> [WORK TO COMPLETE]:
Your answer should consist of the lines in the data below that contain "profiled".

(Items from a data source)
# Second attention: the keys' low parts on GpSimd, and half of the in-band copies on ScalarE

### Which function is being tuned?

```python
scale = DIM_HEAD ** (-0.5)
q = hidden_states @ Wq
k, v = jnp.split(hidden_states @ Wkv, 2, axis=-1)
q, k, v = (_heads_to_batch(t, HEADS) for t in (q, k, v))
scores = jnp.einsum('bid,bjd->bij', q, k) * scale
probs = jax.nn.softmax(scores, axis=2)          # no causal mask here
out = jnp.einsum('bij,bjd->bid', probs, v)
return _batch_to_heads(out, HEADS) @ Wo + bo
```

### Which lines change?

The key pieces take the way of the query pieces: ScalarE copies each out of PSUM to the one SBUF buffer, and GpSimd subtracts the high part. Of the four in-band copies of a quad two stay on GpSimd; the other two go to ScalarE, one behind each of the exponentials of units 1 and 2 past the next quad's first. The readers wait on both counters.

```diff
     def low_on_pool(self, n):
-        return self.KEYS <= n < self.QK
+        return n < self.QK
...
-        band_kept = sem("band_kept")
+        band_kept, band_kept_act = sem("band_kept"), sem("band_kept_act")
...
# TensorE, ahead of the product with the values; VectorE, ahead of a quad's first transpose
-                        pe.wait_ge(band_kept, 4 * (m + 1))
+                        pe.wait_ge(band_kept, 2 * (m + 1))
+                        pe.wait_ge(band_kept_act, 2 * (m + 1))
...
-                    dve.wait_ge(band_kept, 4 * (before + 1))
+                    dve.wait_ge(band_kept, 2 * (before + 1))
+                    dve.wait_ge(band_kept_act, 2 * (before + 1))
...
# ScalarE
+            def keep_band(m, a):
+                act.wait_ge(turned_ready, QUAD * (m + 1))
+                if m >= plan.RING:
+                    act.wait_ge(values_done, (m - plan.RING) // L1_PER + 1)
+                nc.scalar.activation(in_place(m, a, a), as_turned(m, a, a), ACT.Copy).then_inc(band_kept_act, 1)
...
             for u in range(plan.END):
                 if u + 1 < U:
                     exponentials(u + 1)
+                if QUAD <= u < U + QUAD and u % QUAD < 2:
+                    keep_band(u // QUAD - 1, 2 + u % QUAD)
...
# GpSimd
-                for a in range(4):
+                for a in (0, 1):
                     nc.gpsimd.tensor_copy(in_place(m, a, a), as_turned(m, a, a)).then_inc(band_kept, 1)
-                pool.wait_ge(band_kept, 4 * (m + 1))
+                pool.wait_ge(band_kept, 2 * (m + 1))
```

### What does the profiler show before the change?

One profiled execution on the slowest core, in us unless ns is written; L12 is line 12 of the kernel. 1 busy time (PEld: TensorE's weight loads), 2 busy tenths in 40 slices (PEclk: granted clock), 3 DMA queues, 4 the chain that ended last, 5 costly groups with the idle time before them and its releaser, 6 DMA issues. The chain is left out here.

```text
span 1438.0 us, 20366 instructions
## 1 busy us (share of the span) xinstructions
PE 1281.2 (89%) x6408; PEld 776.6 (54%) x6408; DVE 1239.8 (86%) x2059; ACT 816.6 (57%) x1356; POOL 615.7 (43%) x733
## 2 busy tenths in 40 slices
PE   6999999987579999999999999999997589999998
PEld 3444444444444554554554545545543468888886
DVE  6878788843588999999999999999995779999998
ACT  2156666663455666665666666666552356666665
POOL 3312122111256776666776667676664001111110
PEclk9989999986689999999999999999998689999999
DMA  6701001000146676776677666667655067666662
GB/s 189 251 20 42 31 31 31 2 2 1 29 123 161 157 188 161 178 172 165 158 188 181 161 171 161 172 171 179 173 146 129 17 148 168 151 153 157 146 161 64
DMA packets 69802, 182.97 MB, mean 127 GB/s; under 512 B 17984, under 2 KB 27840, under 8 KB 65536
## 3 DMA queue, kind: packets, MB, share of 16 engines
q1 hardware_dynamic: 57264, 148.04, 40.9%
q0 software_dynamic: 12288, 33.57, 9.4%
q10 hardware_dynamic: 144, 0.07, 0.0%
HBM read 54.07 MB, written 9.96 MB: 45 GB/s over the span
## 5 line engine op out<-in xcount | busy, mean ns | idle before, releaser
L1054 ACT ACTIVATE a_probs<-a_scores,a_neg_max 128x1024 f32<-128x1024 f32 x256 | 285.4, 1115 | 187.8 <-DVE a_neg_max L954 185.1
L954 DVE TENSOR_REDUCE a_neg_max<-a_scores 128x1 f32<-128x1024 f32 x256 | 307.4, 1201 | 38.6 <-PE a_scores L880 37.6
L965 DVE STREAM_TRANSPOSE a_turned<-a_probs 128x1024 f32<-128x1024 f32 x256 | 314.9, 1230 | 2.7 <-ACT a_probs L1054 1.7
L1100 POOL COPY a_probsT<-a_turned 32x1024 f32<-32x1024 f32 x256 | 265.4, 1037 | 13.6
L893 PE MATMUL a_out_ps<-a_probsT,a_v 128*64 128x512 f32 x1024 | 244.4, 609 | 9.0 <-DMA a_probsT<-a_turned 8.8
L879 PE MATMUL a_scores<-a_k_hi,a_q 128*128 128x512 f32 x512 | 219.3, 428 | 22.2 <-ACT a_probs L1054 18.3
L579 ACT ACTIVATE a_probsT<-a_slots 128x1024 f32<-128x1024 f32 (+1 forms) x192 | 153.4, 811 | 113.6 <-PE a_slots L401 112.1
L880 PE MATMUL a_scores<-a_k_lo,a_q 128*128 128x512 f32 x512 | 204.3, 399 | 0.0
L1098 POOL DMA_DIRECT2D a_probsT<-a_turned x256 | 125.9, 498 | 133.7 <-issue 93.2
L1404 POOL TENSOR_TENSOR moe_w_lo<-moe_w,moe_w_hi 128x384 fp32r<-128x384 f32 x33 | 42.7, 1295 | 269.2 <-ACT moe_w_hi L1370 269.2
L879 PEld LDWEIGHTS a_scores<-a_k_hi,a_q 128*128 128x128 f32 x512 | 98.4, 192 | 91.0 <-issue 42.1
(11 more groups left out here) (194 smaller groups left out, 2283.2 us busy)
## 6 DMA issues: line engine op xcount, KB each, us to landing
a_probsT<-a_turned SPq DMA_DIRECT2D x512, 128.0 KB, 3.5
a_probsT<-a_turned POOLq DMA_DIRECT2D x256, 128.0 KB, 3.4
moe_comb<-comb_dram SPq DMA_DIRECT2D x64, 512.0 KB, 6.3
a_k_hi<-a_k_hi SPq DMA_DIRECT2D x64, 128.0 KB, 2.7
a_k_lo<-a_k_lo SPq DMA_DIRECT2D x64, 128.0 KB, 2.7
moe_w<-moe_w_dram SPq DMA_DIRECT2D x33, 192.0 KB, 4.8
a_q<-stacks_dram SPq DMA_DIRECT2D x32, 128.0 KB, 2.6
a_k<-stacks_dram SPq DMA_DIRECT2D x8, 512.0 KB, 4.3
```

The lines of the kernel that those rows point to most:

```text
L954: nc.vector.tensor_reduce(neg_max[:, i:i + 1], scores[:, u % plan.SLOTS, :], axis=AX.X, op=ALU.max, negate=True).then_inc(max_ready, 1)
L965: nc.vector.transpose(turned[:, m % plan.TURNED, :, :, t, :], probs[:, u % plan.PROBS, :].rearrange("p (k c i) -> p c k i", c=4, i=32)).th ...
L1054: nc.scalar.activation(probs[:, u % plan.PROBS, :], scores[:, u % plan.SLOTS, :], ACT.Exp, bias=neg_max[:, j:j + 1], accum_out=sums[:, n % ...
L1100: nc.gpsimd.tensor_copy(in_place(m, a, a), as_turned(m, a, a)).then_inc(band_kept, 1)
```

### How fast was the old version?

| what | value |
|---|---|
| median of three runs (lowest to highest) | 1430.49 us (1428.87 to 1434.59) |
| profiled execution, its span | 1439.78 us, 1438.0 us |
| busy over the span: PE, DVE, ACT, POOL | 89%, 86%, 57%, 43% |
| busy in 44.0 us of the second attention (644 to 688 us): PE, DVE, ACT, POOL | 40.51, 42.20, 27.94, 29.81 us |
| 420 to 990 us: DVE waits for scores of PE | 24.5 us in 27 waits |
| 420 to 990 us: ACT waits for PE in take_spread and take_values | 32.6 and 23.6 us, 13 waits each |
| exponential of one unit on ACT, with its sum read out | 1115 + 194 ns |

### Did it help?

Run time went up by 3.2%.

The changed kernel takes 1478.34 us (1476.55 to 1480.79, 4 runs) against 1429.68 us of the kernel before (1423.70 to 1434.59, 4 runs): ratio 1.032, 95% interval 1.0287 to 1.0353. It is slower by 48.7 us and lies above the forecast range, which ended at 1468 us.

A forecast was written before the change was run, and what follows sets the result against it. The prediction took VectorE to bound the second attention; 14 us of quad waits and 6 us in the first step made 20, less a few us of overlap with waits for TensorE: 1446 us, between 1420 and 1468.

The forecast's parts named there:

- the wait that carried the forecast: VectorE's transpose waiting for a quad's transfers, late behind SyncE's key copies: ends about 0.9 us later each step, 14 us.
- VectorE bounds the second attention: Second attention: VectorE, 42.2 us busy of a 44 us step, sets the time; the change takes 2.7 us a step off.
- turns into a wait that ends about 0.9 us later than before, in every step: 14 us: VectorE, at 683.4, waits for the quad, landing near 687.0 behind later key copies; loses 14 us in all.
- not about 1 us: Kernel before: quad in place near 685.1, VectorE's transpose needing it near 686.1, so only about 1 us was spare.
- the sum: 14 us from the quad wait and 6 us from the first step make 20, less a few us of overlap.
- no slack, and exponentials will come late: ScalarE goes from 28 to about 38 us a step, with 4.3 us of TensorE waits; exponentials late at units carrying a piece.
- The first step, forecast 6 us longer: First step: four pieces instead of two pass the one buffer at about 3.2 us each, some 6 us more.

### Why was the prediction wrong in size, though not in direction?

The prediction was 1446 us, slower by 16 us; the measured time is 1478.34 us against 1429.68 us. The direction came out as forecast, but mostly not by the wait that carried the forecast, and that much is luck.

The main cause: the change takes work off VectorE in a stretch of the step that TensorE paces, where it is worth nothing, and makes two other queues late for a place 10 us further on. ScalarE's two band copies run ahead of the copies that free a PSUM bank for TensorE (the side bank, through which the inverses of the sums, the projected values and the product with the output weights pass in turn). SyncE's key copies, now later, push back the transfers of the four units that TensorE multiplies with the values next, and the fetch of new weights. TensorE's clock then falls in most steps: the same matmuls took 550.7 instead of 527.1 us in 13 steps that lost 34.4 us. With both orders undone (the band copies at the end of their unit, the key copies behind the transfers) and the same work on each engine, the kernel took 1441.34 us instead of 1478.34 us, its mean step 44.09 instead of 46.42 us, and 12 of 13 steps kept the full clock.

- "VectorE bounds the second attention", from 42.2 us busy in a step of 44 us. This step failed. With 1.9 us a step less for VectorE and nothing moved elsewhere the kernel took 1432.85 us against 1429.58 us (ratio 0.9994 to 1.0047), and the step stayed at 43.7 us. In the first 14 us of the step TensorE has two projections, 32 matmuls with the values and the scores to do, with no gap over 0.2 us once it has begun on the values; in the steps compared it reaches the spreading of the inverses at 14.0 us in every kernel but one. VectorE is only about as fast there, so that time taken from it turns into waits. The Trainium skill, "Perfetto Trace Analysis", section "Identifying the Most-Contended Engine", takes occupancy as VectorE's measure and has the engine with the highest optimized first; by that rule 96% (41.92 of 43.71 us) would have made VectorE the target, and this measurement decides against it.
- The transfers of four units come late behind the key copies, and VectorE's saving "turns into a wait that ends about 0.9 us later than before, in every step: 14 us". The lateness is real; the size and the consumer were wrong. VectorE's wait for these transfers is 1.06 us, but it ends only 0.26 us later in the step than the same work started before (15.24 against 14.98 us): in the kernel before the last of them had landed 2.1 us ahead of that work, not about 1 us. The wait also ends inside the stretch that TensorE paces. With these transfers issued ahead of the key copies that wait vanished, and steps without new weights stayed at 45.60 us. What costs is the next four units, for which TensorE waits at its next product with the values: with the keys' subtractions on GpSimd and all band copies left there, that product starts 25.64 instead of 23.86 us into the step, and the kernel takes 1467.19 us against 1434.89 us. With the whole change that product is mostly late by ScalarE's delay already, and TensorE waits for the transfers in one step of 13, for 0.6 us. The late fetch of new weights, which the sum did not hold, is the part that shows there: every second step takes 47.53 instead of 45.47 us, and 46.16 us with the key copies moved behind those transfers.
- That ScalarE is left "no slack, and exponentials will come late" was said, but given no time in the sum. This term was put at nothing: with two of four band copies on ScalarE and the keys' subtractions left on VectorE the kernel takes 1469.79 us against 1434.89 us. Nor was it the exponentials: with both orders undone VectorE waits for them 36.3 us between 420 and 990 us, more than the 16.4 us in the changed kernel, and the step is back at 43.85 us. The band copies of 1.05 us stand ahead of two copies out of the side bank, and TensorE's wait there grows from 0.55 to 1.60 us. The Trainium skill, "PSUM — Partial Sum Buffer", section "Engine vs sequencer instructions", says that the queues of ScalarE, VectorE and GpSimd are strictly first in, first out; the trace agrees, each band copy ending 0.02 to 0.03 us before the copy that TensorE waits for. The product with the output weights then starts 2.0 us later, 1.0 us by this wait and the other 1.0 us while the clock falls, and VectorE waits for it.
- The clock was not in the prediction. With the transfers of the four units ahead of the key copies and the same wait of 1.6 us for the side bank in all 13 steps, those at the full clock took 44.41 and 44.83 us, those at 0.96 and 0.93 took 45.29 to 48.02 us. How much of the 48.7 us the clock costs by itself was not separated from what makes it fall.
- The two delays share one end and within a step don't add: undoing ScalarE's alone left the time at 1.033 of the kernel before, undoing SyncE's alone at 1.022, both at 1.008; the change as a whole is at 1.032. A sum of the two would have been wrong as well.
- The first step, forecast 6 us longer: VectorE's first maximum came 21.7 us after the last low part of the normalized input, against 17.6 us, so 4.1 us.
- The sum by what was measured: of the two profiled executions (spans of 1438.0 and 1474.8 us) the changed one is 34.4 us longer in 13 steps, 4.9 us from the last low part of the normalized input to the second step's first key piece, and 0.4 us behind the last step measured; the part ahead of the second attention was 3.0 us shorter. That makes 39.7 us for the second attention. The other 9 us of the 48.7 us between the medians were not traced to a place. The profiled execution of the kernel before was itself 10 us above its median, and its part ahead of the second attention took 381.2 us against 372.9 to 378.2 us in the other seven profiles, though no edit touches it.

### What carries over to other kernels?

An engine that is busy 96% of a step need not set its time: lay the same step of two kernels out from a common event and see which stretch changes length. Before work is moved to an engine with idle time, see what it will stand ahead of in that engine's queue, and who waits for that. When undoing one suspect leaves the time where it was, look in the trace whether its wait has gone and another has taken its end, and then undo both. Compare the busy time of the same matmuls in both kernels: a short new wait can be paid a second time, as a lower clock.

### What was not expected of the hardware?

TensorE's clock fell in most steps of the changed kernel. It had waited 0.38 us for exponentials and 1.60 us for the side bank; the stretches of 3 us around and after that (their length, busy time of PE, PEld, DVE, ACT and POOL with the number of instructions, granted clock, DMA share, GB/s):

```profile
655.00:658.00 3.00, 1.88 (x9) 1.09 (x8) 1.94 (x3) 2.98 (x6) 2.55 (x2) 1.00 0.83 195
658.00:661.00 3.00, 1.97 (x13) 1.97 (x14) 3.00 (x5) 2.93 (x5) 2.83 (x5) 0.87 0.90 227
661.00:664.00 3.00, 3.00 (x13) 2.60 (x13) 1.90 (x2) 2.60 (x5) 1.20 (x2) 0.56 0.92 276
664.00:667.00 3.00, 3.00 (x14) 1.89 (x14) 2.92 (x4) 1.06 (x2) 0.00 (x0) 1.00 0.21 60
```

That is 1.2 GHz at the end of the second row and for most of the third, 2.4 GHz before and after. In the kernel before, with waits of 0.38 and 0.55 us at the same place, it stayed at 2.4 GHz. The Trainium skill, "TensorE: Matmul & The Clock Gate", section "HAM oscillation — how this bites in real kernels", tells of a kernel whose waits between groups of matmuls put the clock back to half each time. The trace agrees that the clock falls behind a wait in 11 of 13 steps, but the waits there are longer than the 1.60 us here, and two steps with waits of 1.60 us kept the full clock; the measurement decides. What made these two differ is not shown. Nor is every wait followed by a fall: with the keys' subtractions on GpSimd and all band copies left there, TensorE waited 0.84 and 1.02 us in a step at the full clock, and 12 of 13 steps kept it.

> [RESPONSE]:
One profiled execution on the slowest core, in us unless ns is written; L12 is line 12 of the kernel. 1 busy time (PEld: TensorE's weight loads), 2 busy tenths in 40 slices (PEclk: granted clock), 3 DMA queues, 4 the chain that ended last, 5 costly groups with the idle time before them and its releaser, 6 DMA issues. The chain is left out here.
| profiled execution, its span | 1439.78 us, 1438.0 us |
- The sum by what was measured: of the two profiled executions (spans of 1438.0 and 1474.8 us) the changed one is 34.4 us longer in 13 steps, 4.9 us from the last low part of the normalized input to the second step's first key piece, and 0.4 us behind the last step measured; the part ahead of the second attention was 3.0 us shorter. That makes 39.7 us for the second attention. The other 9 us of the 48.7 us between the medians were not traced to a place. The profiled execution of the kernel before was itself 10 us above its median, and its part ahead of the second attention took 381.2 us against 372.9 to 378.2 us in the other seven profiles, though no edit touches it.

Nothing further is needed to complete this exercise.